### Given records
-------------------------

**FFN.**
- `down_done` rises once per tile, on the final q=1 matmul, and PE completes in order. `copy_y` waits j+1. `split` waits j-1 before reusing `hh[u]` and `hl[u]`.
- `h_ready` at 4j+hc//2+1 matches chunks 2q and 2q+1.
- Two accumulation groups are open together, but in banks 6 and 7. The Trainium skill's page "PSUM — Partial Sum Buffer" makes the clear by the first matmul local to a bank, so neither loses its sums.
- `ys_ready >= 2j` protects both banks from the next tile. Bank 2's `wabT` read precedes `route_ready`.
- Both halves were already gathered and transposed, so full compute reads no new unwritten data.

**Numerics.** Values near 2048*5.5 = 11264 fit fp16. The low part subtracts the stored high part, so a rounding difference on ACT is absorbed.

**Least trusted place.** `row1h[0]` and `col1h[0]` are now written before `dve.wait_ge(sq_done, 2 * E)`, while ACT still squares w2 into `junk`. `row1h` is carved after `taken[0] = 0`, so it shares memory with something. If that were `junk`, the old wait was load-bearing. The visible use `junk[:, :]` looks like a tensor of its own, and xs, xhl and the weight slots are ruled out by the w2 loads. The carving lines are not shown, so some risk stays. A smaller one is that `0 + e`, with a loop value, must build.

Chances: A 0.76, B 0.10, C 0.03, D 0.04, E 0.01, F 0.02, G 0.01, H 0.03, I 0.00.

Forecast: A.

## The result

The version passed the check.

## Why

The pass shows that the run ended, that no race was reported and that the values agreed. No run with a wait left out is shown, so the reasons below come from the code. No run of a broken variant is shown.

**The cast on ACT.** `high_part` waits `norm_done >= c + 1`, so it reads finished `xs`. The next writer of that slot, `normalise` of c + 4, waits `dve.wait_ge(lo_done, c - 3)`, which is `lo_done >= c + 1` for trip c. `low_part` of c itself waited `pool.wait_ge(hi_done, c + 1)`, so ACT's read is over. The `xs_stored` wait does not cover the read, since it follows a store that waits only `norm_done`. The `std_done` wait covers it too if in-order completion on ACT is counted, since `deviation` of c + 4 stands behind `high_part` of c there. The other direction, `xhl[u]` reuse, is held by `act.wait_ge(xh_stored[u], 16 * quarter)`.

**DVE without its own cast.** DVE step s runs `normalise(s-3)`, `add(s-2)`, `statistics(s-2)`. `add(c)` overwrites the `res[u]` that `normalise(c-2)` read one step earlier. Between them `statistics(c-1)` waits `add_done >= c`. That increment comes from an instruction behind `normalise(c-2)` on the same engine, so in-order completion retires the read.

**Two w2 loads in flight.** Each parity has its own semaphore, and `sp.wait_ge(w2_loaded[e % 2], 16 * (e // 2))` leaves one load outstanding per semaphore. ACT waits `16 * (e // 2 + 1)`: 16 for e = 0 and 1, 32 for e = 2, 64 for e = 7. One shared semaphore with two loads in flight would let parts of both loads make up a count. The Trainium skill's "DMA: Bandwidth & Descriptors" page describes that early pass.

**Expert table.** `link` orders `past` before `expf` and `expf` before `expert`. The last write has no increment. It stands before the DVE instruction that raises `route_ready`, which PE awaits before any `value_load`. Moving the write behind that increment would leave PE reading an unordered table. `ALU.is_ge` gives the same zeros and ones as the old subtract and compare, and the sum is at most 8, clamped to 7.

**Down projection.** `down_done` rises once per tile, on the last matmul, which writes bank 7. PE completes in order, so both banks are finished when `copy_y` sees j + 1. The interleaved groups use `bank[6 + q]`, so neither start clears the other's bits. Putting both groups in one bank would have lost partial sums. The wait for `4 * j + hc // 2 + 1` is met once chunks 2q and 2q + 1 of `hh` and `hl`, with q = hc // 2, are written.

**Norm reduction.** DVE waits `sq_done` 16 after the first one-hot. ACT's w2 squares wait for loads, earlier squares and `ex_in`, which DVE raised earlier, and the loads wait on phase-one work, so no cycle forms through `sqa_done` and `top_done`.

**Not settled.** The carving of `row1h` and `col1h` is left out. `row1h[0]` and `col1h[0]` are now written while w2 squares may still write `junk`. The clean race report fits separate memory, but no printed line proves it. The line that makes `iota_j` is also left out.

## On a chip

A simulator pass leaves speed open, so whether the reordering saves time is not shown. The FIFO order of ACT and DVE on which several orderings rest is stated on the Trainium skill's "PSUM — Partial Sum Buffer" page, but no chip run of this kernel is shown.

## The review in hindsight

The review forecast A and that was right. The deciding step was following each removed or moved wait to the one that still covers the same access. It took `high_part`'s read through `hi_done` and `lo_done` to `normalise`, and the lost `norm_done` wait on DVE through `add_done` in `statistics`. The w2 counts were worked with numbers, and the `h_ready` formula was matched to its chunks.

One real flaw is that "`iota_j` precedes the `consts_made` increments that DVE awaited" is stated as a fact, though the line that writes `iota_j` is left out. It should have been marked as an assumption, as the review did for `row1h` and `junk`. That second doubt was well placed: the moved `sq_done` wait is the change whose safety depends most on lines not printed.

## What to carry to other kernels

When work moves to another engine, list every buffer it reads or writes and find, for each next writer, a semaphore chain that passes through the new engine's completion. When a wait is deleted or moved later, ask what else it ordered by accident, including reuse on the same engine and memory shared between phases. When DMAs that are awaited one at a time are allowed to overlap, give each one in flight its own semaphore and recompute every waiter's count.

-------------------------

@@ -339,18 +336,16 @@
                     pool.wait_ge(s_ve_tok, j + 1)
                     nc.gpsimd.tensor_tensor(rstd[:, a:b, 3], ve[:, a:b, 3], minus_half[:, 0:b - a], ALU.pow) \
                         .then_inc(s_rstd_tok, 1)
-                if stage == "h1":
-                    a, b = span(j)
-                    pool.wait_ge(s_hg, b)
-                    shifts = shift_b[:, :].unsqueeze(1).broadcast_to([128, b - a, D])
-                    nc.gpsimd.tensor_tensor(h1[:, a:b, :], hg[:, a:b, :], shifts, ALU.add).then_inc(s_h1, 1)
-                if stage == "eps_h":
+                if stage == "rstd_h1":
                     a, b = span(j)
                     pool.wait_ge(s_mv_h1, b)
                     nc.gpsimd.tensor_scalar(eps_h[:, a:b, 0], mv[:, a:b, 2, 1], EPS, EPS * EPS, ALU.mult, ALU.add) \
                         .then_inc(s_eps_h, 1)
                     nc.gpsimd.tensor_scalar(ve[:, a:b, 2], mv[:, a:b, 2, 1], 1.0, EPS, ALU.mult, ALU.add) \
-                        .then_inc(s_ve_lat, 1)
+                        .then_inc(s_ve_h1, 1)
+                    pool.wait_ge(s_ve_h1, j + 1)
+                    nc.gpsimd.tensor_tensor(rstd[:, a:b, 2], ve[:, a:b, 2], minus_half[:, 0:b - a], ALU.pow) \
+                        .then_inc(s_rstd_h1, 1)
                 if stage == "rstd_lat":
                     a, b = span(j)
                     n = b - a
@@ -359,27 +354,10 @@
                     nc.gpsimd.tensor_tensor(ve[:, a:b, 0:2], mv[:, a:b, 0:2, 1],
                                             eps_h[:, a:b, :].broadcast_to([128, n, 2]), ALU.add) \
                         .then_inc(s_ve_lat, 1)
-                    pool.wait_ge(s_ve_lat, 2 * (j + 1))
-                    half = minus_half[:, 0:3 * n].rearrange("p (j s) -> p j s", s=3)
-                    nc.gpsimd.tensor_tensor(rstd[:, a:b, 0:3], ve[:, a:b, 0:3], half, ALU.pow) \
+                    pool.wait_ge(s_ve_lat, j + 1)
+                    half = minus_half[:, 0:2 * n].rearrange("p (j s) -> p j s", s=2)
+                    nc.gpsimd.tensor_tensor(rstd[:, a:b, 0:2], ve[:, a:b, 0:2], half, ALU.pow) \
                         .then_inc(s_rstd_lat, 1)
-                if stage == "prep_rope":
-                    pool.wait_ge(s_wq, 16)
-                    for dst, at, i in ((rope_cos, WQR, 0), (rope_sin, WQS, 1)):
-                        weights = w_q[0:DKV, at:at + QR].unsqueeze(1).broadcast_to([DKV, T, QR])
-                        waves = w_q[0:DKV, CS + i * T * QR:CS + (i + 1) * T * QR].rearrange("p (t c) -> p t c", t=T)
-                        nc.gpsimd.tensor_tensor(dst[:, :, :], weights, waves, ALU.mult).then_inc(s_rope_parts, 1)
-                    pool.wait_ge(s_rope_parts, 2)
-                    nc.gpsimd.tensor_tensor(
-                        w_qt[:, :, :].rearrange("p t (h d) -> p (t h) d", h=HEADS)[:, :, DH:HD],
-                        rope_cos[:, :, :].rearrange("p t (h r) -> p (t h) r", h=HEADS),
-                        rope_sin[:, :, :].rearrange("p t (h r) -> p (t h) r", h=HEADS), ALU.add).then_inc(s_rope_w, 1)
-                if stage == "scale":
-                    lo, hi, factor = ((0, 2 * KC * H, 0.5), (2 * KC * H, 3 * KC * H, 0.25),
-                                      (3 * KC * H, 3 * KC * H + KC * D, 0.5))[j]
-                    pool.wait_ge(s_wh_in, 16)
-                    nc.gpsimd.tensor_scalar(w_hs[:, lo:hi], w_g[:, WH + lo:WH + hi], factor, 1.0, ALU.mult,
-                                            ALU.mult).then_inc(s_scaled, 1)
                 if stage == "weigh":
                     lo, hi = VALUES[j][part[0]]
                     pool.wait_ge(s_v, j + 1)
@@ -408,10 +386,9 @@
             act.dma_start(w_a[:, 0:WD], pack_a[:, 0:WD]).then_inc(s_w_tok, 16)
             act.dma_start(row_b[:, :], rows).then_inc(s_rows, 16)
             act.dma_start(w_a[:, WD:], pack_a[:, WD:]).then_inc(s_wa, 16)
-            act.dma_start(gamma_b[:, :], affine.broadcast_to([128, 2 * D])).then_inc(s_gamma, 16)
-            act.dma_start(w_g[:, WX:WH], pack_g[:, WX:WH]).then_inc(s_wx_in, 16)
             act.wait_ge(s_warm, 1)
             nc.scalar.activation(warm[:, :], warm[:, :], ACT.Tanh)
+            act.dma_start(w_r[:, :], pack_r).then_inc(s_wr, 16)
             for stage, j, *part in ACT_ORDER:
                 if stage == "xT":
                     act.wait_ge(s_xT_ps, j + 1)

-------------------------

### Problem details
Look above for the line that contains "-339,18 +336,16 @@". Starting there, transcribe every line exactly until you have copied the line that contains "pool.wait_ge(s_ve_h1, j + 1)".

### Reply to the task
@@ -339,18 +336,16 @@
                     pool.wait_ge(s_ve_tok, j + 1)
                     nc.gpsimd.tensor_tensor(rstd[:, a:b, 3], ve[:, a:b, 3], minus_half[:, 0:b - a], ALU.pow) \
                         .then_inc(s_rstd_tok, 1)
-                if stage == "h1":
-                    a, b = span(j)
-                    pool.wait_ge(s_hg, b)
-                    shifts = shift_b[:, :].unsqueeze(1).broadcast_to([128, b - a, D])
-                    nc.gpsimd.tensor_tensor(h1[:, a:b, :], hg[:, a:b, :], shifts, ALU.add).then_inc(s_h1, 1)
-                if stage == "eps_h":
+                if stage == "rstd_h1":
                     a, b = span(j)
                     pool.wait_ge(s_mv_h1, b)
                     nc.gpsimd.tensor_scalar(eps_h[:, a:b, 0], mv[:, a:b, 2, 1], EPS, EPS * EPS, ALU.mult, ALU.add) \
                         .then_inc(s_eps_h, 1)
                     nc.gpsimd.tensor_scalar(ve[:, a:b, 2], mv[:, a:b, 2, 1], 1.0, EPS, ALU.mult, ALU.add) \
-                        .then_inc(s_ve_lat, 1)
+                        .then_inc(s_ve_h1, 1)
+                    pool.wait_ge(s_ve_h1, j + 1)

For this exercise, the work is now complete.